Heuristic and Neuro Finance L5

Heuristic is mental shortcut to simplify complex judgments or decision. It leads to decision errors due to less than rational decisions. For example: Availability, Ambiguity Aversion, Diversification, Representativeness. Real example shark attack vs deer hit. Heuristic make people overestimate. Heuristic caused by the easiness to remember something then we assume. The frequency of media exposure influences the formation of heuristic. The fact that each analyst also have their own experience that form their own heuristic (Malmendier et al., 2011). Heuristic create different forms of bias such as a familiarity bias, home country bias (Bekaert and Wang, 2009), attention bias “noise trading” (Barber and Odean, 2008).

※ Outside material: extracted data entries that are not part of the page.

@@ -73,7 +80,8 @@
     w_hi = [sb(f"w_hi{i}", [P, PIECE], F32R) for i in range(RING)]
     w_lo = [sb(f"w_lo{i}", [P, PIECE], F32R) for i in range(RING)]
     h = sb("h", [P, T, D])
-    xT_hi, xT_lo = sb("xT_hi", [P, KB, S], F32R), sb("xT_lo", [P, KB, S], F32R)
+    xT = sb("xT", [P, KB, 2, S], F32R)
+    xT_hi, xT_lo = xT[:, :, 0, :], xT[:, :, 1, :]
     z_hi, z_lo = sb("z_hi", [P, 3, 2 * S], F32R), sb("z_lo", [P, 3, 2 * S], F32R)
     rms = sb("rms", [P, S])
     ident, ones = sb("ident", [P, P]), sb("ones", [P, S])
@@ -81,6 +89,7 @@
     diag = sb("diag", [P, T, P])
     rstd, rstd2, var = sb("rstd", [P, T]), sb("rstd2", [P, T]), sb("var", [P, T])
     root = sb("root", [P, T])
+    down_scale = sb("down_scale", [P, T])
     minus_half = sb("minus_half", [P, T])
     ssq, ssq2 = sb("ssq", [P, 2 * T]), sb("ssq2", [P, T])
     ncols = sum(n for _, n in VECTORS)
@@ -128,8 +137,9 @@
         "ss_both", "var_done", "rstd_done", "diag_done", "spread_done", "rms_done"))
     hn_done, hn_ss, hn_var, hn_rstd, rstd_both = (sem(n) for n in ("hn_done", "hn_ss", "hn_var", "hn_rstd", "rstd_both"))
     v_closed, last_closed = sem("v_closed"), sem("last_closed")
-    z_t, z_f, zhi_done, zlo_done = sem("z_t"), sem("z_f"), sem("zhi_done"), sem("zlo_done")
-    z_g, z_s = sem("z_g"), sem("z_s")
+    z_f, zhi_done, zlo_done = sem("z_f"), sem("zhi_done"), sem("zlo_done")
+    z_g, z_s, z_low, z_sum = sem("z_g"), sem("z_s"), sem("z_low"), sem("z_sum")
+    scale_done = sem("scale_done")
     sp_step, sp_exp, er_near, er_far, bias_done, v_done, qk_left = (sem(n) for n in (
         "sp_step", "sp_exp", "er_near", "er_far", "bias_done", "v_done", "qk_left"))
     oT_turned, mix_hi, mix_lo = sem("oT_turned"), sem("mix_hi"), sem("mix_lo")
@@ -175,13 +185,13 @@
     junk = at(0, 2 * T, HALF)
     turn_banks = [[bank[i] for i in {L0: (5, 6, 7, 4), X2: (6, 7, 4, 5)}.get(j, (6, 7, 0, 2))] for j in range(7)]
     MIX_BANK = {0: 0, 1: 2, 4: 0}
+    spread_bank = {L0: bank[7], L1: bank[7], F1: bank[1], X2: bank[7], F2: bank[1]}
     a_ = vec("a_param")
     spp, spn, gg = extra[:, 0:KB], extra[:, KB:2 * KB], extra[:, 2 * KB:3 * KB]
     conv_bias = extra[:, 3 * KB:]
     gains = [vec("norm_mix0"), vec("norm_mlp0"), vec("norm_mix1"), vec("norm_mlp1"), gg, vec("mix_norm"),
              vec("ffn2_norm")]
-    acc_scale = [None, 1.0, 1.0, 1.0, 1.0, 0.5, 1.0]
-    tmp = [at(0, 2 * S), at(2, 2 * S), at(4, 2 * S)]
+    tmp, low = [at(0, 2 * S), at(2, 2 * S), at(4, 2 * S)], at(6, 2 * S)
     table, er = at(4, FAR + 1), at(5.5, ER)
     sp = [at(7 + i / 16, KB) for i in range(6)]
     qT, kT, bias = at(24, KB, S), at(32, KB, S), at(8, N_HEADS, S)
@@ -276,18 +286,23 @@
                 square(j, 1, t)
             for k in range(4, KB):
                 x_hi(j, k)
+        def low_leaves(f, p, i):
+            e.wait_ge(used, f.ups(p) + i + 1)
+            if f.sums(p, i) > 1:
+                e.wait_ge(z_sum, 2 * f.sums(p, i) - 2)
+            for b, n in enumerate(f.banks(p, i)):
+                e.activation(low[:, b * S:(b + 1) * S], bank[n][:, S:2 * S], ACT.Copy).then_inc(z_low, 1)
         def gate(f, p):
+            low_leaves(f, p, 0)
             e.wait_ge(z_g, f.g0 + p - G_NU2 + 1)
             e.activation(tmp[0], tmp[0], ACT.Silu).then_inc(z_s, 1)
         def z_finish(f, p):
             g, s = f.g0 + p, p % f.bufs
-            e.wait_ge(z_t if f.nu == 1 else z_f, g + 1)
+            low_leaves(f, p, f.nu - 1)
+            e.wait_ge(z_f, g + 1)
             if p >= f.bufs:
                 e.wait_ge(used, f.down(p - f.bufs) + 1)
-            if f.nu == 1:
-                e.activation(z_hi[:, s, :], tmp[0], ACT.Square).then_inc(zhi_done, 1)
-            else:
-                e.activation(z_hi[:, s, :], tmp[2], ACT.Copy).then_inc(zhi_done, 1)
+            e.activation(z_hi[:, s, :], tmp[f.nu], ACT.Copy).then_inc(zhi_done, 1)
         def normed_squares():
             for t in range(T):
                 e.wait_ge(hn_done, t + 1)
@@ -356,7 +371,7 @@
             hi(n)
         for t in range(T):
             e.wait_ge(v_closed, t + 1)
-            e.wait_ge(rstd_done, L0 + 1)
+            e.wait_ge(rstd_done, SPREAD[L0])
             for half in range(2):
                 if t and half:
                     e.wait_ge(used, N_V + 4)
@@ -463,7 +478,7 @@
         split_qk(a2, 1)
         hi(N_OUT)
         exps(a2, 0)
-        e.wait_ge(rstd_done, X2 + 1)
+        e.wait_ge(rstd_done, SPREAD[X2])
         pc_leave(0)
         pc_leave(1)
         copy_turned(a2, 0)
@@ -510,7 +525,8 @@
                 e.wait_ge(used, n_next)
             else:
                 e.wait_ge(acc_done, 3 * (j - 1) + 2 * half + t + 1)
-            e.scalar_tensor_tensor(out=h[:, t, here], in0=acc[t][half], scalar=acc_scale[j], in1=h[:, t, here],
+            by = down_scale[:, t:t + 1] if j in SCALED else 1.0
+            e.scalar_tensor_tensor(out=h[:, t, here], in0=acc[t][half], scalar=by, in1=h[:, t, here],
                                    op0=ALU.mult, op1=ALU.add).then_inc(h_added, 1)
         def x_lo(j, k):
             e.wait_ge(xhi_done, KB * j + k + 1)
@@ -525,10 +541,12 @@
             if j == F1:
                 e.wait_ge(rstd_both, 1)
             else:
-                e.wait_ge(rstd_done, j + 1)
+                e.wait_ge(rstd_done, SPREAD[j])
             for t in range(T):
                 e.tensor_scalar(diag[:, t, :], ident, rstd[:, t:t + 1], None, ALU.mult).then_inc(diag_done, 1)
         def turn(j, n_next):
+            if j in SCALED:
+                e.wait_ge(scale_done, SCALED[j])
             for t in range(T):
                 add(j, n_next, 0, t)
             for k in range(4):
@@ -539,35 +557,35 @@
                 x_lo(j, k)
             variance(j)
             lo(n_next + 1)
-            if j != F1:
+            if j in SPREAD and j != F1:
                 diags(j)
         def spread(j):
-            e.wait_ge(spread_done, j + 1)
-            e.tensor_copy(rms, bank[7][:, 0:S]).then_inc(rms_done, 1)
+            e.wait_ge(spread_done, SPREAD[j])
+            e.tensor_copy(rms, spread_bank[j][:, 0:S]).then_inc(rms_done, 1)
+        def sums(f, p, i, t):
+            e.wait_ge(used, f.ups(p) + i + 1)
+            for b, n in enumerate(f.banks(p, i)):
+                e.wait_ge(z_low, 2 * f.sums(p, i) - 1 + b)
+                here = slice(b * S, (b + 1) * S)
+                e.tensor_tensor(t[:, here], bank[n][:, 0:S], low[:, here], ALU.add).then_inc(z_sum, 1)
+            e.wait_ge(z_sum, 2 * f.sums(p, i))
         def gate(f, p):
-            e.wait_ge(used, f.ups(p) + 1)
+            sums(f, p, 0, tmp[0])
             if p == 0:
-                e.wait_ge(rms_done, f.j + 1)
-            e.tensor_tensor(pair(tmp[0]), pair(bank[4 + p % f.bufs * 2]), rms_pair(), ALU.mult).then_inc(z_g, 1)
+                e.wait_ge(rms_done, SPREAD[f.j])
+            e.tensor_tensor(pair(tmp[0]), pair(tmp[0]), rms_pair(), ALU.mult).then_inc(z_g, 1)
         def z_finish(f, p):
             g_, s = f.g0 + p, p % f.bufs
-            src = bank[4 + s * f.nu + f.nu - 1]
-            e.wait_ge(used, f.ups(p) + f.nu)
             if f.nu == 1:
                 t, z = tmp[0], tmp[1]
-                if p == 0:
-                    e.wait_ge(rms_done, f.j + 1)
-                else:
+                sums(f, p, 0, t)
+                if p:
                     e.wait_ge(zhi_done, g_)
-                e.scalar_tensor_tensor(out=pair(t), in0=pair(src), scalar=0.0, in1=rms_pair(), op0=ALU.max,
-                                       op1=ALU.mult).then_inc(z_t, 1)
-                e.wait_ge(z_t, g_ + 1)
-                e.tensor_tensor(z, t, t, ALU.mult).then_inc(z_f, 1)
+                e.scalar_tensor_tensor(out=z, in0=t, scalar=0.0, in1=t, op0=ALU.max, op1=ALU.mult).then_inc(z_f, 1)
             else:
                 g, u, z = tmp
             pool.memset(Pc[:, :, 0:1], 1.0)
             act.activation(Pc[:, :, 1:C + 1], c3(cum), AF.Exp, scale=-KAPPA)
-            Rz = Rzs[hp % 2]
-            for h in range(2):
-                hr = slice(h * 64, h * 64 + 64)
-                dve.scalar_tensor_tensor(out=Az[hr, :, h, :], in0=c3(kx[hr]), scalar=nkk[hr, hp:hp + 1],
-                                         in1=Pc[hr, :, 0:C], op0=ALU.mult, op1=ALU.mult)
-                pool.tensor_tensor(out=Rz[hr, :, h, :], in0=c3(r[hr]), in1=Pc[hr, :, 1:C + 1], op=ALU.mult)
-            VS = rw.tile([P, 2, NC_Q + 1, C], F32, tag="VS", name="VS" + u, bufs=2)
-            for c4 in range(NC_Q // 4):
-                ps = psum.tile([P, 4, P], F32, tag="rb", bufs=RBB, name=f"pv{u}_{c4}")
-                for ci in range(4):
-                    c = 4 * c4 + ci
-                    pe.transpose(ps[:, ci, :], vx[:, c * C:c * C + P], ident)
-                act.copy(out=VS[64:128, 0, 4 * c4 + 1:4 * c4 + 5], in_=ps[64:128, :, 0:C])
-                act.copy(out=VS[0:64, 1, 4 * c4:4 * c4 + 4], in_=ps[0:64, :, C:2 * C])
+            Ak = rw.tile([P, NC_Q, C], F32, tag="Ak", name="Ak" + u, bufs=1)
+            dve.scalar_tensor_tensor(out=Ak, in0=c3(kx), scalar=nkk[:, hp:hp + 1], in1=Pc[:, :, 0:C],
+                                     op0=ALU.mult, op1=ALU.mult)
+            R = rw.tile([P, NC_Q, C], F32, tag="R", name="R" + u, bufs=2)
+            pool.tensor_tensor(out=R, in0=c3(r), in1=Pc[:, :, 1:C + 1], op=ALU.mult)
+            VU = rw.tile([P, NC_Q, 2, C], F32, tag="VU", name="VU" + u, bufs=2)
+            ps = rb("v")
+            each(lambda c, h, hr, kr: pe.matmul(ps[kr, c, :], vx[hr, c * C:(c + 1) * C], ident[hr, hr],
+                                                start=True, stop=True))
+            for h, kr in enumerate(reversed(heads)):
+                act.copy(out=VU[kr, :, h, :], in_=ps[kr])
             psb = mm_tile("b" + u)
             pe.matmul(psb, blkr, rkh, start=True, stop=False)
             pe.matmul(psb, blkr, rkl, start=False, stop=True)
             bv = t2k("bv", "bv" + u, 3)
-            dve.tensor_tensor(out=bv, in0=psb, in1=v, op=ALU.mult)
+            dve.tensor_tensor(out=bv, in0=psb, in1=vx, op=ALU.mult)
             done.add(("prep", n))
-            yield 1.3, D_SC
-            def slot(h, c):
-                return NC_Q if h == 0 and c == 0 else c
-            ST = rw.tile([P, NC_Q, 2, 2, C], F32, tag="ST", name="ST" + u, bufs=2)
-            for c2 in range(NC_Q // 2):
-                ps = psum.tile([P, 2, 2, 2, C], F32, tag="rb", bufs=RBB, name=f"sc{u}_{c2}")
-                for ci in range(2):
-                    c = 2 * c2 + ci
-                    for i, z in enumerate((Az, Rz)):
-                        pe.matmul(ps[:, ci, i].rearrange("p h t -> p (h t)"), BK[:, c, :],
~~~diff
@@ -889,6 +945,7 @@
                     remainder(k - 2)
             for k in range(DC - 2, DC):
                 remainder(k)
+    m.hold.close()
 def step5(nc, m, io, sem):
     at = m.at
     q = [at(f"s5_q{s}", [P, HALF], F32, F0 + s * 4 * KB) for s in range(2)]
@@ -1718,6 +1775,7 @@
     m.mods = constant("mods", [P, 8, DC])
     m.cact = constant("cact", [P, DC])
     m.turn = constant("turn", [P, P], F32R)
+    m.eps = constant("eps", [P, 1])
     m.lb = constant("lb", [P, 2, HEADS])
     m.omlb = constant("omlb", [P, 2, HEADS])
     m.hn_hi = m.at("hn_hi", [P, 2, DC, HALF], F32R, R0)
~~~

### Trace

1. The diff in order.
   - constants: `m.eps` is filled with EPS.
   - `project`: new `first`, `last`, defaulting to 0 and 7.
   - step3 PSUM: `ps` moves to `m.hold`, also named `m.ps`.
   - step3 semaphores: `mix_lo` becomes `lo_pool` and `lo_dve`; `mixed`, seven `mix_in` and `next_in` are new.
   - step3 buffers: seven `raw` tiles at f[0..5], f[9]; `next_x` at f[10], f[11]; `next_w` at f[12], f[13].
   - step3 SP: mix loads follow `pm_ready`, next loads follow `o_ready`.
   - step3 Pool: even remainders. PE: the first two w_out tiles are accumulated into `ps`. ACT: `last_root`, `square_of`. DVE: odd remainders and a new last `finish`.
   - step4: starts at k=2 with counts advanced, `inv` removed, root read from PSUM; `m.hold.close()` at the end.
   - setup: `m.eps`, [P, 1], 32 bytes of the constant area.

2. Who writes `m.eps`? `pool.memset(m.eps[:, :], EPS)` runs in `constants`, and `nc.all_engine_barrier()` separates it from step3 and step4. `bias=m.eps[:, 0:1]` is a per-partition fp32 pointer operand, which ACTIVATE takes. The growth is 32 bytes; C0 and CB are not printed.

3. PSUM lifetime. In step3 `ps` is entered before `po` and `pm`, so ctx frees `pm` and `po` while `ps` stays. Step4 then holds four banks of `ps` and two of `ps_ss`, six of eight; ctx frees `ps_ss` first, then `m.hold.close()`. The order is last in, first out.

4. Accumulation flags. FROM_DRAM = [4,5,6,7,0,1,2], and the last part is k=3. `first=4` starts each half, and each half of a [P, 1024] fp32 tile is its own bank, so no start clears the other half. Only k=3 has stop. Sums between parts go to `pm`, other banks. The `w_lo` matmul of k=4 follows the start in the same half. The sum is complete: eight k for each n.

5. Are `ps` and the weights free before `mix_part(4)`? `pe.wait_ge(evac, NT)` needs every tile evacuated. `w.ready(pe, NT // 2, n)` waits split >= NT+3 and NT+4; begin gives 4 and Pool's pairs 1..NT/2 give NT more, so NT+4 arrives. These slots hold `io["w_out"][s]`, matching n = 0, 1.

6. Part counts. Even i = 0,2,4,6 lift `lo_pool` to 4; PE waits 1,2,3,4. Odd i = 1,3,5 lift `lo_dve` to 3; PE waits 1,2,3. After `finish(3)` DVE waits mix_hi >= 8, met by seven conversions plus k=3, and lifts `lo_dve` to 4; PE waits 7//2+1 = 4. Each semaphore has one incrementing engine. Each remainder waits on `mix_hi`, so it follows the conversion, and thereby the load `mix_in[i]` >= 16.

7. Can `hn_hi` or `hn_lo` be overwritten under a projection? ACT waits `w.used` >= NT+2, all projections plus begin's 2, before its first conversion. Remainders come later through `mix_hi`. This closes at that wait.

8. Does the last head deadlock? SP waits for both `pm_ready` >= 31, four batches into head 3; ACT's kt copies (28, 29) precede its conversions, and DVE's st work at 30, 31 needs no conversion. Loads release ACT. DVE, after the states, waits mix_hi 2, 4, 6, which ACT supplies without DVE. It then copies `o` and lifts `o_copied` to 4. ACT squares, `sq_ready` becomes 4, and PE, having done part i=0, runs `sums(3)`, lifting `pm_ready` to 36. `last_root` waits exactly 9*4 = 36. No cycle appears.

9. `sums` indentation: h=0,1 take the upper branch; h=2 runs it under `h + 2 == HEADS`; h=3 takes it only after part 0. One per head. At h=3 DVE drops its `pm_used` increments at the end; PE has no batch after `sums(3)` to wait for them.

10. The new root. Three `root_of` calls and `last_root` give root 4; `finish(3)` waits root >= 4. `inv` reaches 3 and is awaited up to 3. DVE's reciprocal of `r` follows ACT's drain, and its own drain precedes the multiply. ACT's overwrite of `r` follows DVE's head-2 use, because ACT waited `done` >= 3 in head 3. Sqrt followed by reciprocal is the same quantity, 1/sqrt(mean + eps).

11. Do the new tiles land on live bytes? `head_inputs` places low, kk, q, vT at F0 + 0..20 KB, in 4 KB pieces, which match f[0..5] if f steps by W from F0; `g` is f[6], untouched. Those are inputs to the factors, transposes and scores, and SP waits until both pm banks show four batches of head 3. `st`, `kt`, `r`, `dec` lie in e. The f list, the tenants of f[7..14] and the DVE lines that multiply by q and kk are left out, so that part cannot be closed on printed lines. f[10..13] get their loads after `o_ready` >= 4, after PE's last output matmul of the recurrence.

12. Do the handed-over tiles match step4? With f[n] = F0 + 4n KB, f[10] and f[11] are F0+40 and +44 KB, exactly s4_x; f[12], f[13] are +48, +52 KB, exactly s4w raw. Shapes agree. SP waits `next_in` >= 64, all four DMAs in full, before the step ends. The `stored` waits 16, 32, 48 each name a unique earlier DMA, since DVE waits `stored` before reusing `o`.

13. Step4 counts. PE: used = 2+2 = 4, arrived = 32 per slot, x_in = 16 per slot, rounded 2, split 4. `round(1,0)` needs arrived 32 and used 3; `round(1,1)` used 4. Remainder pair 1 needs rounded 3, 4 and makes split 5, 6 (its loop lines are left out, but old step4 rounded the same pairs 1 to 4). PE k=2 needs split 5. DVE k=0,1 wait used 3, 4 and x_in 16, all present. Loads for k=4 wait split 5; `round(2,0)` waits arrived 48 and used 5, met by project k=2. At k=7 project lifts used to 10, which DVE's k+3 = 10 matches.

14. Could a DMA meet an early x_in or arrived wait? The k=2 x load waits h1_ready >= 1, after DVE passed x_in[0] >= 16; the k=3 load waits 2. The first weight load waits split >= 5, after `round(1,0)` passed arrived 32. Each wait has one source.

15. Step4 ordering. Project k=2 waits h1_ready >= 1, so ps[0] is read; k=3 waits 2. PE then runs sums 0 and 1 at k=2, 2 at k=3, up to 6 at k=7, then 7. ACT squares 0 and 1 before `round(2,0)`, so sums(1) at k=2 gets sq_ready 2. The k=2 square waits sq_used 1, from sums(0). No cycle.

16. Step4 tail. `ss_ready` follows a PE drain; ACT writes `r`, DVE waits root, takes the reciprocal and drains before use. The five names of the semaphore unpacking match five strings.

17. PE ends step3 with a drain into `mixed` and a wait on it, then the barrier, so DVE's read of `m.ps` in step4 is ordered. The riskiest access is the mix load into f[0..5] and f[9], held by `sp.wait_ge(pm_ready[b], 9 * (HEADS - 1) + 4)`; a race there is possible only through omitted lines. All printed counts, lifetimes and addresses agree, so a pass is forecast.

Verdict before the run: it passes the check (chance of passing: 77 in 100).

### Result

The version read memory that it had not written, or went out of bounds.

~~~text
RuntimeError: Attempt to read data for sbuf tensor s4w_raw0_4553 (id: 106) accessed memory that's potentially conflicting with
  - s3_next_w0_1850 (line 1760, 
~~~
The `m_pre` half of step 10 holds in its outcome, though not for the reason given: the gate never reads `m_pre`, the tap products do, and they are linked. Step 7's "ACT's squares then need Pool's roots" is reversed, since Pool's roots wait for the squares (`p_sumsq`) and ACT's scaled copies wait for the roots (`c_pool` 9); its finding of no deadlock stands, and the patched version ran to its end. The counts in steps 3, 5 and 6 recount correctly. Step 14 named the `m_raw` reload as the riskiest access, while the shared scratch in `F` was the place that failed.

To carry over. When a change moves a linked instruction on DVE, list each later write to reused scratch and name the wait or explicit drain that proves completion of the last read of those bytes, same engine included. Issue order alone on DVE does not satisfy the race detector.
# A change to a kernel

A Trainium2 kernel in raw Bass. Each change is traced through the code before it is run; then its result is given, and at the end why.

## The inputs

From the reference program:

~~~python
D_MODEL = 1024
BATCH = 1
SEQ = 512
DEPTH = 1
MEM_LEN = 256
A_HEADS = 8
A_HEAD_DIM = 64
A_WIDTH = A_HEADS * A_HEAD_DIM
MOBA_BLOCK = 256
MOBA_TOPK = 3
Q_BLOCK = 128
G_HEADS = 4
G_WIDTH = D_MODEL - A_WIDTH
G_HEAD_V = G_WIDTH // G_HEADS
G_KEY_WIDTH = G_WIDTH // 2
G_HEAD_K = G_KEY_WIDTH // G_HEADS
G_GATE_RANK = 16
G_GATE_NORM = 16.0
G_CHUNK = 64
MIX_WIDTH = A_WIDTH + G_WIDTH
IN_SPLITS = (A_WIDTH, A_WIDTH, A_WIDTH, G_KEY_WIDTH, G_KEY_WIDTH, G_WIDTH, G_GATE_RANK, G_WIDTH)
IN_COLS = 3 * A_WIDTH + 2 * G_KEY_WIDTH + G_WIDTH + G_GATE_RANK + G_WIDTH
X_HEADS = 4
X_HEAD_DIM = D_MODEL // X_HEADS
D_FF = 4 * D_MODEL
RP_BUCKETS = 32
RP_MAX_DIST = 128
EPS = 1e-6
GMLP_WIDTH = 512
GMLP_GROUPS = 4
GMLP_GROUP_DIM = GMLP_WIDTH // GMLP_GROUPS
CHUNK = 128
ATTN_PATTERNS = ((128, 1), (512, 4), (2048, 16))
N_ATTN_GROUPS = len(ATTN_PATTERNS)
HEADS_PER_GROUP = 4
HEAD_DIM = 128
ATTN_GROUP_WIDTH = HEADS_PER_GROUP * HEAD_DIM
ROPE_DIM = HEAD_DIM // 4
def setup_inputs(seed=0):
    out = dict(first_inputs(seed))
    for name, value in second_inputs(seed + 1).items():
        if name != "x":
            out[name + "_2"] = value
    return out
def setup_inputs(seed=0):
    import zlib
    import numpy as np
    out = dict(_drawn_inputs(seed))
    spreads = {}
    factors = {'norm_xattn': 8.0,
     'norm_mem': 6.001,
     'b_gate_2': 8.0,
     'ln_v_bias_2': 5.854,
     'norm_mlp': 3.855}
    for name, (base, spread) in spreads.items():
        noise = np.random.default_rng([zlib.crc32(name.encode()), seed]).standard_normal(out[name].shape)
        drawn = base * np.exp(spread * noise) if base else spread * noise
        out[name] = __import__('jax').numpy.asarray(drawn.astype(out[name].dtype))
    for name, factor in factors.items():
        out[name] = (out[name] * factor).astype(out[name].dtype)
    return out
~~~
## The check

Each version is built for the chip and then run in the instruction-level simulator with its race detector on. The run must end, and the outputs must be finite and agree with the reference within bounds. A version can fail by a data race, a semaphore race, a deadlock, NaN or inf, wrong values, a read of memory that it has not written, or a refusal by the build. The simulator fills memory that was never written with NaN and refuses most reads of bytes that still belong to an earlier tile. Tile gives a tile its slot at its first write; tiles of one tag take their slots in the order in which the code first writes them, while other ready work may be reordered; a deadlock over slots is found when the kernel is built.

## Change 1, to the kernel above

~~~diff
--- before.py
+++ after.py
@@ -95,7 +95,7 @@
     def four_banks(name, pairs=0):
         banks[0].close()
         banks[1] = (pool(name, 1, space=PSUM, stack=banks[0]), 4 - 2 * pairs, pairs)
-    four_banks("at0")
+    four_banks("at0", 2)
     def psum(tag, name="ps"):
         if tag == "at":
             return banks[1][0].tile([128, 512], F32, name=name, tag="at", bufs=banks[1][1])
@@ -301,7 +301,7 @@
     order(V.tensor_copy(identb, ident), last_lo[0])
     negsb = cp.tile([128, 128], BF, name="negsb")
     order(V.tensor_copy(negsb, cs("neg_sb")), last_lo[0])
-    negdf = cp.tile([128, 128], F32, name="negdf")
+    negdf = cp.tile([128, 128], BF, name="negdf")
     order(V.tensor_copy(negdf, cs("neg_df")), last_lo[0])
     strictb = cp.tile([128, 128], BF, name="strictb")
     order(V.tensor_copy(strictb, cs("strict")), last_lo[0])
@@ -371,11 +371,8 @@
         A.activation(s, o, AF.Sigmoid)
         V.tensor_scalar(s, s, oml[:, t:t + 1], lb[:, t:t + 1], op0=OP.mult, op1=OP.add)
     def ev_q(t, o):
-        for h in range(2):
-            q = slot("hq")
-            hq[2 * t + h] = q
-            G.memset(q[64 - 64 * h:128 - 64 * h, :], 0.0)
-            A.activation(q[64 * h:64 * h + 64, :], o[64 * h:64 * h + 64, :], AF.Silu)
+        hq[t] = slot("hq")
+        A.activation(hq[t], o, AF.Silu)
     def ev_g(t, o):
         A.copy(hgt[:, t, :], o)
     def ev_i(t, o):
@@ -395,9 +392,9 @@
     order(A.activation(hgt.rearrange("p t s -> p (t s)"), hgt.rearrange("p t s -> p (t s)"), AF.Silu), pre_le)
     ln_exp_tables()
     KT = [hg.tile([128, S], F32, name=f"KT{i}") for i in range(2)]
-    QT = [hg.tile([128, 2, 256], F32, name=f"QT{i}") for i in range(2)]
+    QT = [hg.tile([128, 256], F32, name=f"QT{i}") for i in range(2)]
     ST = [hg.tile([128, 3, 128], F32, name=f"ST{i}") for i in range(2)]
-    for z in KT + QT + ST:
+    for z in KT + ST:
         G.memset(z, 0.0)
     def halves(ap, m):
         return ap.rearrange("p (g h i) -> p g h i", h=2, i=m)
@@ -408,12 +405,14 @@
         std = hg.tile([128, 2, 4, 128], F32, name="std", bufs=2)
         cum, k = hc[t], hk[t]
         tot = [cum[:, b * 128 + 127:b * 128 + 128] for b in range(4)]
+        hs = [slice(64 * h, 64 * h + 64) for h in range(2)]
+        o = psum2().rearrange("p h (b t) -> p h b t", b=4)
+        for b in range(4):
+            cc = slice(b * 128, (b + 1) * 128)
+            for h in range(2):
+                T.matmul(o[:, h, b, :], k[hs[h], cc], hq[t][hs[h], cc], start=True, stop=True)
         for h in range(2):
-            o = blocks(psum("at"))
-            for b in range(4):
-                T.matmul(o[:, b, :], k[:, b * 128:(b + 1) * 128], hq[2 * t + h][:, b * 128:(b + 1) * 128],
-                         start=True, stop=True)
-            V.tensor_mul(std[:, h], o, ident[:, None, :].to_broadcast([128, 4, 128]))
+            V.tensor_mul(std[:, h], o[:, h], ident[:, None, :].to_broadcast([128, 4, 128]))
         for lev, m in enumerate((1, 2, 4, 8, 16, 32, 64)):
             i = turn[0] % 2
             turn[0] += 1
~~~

Attention grabbing stocks include abnormal trading volume, extreme one day return, new stories. Retail investor are attention driven while institutional are not. Let’s see Ellsberg Paradox. There is ambiguity aversion that lead to prefer risk of uncertainty. The risk is probability distribution known while uncertainty unknown. Known unknown vs unknown unknown. This ambiguity aversion closely related to diversification heuristic. Conjunction fallacy is the combination of two events is more likely than one on its own. Remember winning lottery and being happy ven diagram. This is special form of representativeness heuristic: stereotypes, similarity, Other factor influence judgment. Representativeness example is dotcom and fund style name changes, company name changes (Cooper et al., 2001). Dotcom produce 74% abnormal returns of 10 days surrounding the announcement day, positive reaction. A more recent example is blockchain. Heuristic could lead to stock recommendation bias based on company attractiveness and blindly trusting fund managers also affinity fraud. Biases related to representativeness include insensitivity to sample size, and ignoring base rate frequencies (base rate fallacy, base rate neglect). Gambler fallacy[1], Anchoring and Adjustment, Anchoring in Auction and Finance. Move to heuristic and human brain or neuro finance using brain imaging fMRI, human brain tested using Cognitive Reflection test. Cognitive burden (Shiv and Fedorikhin, 1999), having subject to remember and giving choice to eat. Time discounting results from combined influence of two neural systems: emotional system is impatient and analytic frontal system is patient. Emotional brain responds little to delayed rewards and create taste for instant gratification.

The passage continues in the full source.